Data supplied
|---|

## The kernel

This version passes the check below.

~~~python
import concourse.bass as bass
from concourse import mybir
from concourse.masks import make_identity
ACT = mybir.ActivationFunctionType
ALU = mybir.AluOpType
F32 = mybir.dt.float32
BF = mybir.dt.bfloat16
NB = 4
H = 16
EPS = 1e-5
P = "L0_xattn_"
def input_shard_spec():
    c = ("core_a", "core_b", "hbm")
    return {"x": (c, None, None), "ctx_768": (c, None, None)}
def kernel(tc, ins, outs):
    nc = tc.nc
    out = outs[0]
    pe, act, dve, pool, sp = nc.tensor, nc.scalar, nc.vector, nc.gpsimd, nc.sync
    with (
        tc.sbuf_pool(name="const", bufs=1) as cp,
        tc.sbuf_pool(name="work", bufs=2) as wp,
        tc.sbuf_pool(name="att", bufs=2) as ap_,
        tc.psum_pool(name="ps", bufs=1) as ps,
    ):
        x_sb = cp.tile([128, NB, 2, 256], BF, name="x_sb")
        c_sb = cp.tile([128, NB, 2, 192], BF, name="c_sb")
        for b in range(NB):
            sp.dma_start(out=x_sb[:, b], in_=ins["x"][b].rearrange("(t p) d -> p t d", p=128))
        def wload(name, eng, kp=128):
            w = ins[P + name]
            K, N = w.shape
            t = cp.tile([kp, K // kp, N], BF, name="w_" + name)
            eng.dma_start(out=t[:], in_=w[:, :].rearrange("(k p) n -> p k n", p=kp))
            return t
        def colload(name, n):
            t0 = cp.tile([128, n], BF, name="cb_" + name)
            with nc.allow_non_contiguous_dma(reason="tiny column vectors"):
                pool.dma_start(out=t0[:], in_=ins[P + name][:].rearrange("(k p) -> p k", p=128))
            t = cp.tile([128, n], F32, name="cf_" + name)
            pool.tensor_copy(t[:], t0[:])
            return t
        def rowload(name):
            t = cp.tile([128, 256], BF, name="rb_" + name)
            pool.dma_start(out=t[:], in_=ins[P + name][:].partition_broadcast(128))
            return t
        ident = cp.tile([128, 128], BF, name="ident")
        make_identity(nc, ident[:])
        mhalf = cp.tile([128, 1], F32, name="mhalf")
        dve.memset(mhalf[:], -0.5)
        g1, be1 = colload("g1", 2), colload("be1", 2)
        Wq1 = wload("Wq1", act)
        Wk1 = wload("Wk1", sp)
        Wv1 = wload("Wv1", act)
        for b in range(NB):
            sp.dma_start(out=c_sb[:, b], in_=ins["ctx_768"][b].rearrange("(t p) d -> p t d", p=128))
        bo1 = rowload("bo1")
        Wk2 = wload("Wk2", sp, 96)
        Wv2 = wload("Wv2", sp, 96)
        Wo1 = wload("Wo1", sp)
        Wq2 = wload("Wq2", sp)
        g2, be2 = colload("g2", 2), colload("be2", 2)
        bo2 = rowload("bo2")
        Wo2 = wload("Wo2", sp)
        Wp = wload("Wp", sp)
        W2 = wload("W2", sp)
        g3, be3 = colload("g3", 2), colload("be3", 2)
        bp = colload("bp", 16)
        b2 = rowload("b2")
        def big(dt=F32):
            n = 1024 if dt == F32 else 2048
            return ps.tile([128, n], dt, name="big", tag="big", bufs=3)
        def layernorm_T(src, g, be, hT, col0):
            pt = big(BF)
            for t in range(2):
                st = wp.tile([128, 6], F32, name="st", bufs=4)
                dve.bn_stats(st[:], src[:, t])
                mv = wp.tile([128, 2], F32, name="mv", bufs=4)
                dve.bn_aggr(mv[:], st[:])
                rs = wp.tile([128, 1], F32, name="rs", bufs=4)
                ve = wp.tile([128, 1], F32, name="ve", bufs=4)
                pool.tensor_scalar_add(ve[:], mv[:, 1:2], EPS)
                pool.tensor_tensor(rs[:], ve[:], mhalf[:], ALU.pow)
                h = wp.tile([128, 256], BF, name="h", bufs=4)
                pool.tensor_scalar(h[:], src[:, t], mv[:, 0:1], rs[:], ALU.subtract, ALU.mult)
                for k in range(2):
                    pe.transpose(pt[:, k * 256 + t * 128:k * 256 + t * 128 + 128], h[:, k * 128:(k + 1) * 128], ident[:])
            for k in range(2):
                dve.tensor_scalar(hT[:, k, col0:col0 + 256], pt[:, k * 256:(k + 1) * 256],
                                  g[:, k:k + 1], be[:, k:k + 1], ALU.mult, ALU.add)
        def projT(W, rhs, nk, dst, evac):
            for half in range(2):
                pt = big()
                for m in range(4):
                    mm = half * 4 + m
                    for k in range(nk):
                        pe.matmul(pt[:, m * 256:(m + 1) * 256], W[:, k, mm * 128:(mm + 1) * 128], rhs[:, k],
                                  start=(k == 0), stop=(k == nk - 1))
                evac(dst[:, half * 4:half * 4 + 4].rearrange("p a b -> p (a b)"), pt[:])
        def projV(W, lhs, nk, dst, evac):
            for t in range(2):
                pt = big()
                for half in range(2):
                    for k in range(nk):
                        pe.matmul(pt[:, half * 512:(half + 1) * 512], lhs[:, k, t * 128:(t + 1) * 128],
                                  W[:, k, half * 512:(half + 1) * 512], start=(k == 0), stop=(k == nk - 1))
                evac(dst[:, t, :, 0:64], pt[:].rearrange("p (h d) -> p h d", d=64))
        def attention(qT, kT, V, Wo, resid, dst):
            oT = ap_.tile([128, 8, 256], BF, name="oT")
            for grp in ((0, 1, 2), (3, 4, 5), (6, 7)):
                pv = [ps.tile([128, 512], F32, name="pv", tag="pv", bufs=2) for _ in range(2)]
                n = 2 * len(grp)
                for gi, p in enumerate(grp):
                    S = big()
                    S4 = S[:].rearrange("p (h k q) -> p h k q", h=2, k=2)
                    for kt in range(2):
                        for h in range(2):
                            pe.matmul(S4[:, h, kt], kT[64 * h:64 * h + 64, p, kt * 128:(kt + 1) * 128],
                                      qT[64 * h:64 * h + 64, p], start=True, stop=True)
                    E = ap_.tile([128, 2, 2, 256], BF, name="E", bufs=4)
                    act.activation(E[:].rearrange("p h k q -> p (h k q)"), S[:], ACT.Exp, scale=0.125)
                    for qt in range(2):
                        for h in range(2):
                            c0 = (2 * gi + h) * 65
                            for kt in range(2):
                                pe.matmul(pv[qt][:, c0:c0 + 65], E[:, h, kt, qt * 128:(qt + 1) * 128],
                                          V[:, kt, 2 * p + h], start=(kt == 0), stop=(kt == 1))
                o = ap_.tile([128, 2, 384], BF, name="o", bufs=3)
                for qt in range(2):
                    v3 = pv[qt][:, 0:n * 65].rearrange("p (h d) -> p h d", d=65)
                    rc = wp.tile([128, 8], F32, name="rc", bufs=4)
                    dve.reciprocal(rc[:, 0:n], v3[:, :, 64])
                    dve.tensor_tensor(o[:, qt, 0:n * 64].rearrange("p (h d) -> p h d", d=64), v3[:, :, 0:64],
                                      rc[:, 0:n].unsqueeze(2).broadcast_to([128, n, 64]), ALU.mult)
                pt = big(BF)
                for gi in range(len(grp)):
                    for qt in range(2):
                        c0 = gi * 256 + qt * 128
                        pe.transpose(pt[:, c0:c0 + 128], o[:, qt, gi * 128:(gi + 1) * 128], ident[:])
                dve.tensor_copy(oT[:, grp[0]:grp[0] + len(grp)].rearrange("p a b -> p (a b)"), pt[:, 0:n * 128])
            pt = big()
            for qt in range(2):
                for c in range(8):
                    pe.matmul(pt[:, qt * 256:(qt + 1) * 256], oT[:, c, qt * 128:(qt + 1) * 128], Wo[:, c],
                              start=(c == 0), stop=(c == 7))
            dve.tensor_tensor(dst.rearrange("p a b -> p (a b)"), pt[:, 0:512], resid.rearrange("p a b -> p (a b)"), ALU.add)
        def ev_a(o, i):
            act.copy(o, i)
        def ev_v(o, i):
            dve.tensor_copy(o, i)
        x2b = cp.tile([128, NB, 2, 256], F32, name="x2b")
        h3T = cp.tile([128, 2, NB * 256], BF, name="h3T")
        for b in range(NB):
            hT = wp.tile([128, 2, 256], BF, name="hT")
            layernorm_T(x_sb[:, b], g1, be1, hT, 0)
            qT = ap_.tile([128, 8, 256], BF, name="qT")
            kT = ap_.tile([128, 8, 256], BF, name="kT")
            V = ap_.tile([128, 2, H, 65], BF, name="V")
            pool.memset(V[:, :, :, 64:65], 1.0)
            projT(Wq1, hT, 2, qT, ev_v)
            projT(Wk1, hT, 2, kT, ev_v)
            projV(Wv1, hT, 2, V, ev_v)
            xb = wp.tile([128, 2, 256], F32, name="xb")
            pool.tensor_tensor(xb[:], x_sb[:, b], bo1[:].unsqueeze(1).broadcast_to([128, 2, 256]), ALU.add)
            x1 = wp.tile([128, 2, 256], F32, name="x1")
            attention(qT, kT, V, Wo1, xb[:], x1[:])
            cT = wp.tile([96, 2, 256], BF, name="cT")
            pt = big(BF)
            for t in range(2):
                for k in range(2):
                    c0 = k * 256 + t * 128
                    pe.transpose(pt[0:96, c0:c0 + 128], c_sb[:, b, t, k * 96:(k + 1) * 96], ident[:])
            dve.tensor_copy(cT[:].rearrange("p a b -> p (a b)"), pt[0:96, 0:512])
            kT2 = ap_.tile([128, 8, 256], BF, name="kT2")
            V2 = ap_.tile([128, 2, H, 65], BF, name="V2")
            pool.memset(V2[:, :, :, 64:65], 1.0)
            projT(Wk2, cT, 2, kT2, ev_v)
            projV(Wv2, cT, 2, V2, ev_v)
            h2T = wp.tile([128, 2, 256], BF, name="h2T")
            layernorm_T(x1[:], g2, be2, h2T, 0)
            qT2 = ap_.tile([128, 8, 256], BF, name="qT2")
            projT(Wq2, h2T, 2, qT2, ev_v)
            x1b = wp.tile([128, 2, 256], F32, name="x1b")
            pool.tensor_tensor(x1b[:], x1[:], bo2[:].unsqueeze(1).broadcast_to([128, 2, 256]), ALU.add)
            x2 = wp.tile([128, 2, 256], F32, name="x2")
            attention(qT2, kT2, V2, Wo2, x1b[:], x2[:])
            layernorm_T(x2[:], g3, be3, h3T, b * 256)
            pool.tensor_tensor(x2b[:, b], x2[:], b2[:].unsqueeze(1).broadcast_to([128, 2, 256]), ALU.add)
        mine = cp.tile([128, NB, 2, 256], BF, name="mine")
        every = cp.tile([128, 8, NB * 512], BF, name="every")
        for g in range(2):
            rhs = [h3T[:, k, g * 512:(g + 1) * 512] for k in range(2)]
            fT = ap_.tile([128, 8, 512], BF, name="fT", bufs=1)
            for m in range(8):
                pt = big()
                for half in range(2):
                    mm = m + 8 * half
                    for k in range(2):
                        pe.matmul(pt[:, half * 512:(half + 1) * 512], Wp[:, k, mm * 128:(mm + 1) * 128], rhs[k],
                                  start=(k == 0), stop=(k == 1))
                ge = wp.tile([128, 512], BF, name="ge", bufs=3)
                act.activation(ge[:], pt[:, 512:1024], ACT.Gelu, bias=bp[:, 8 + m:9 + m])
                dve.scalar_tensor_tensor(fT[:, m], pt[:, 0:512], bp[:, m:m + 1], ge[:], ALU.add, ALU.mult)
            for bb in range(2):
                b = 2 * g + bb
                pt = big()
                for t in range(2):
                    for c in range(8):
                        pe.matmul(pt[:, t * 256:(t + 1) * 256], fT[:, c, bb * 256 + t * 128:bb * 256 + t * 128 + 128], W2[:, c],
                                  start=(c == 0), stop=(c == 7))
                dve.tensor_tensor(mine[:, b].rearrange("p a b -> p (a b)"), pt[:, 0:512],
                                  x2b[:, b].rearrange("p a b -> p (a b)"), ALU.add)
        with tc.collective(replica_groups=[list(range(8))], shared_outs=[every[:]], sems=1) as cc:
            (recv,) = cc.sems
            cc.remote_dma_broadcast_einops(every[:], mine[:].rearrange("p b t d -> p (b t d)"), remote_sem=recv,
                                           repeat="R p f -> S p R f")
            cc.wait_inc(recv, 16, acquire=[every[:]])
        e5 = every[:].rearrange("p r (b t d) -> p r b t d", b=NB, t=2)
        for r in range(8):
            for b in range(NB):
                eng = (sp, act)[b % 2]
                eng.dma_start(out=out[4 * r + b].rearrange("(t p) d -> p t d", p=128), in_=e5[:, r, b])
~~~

|---|

Task instructions
Retype exactly the lines above, from the one with "dve.tensor_tensor(o[:, qt, 0:n" through the one with "projV(Wv1, hT, 2, V, ev_v)", inclusive.

Expected answer
                    dve.tensor_tensor(o[:, qt, 0:n * 64].rearrange("p (h d) -> p h d", d=64), v3[:, :, 0:64],
                                      rc[:, 0:n].unsqueeze(2).broadcast_to([128, n, 64]), ALU.mult)
                pt = big(BF)
                for gi in range(len(grp)):
                    for qt in range(2):
                        c0 = gi * 256 + qt * 128
                        pe.transpose(pt[:, c0:c0 + 128], o[:, qt, gi * 128:(gi + 1) * 128], ident[:])
                dve.tensor_copy(oT[:, grp[0]:grp[0] + len(grp)].rearrange("p a b -> p (a b)"), pt[:, 0:n * 128])
            pt = big()
            for qt in range(2):
                for c in range(8):
                    pe.matmul(pt[:, qt * 256:(qt + 1) * 256], oT[:, c, qt * 128:(qt + 1) * 128], Wo[:, c],
                              start=(c == 0), stop=(c == 7))
            dve.tensor_tensor(dst.rearrange("p a b -> p (a b)"), pt[:, 0:512], resid.rearrange("p a b -> p (a b)"), ALU.add)
        def ev_a(o, i):
            act.copy(o, i)
        def ev_v(o, i):
            dve.tensor_copy(o, i)
        x2b = cp.tile([128, NB, 2, 256], F32, name="x2b")
        h3T = cp.tile([128, 2, NB * 256], BF, name="h3T")
        for b in range(NB):
            hT = wp.tile([128, 2, 256], BF, name="hT")
            layernorm_T(x_sb[:, b], g1, be1, hT, 0)
            qT = ap_.tile([128, 8, 256], BF, name="qT")
            kT = ap_.tile([128, 8, 256], BF, name="kT")
            V = ap_.tile([128, 2, H, 65], BF, name="V")
            pool.memset(V[:, :, :, 64:65], 1.0)
            projT(Wq1, hT, 2, qT, ev_v)
            projT(Wk1, hT, 2, kT, ev_v)
            projV(Wv1, hT, 2, V, ev_v)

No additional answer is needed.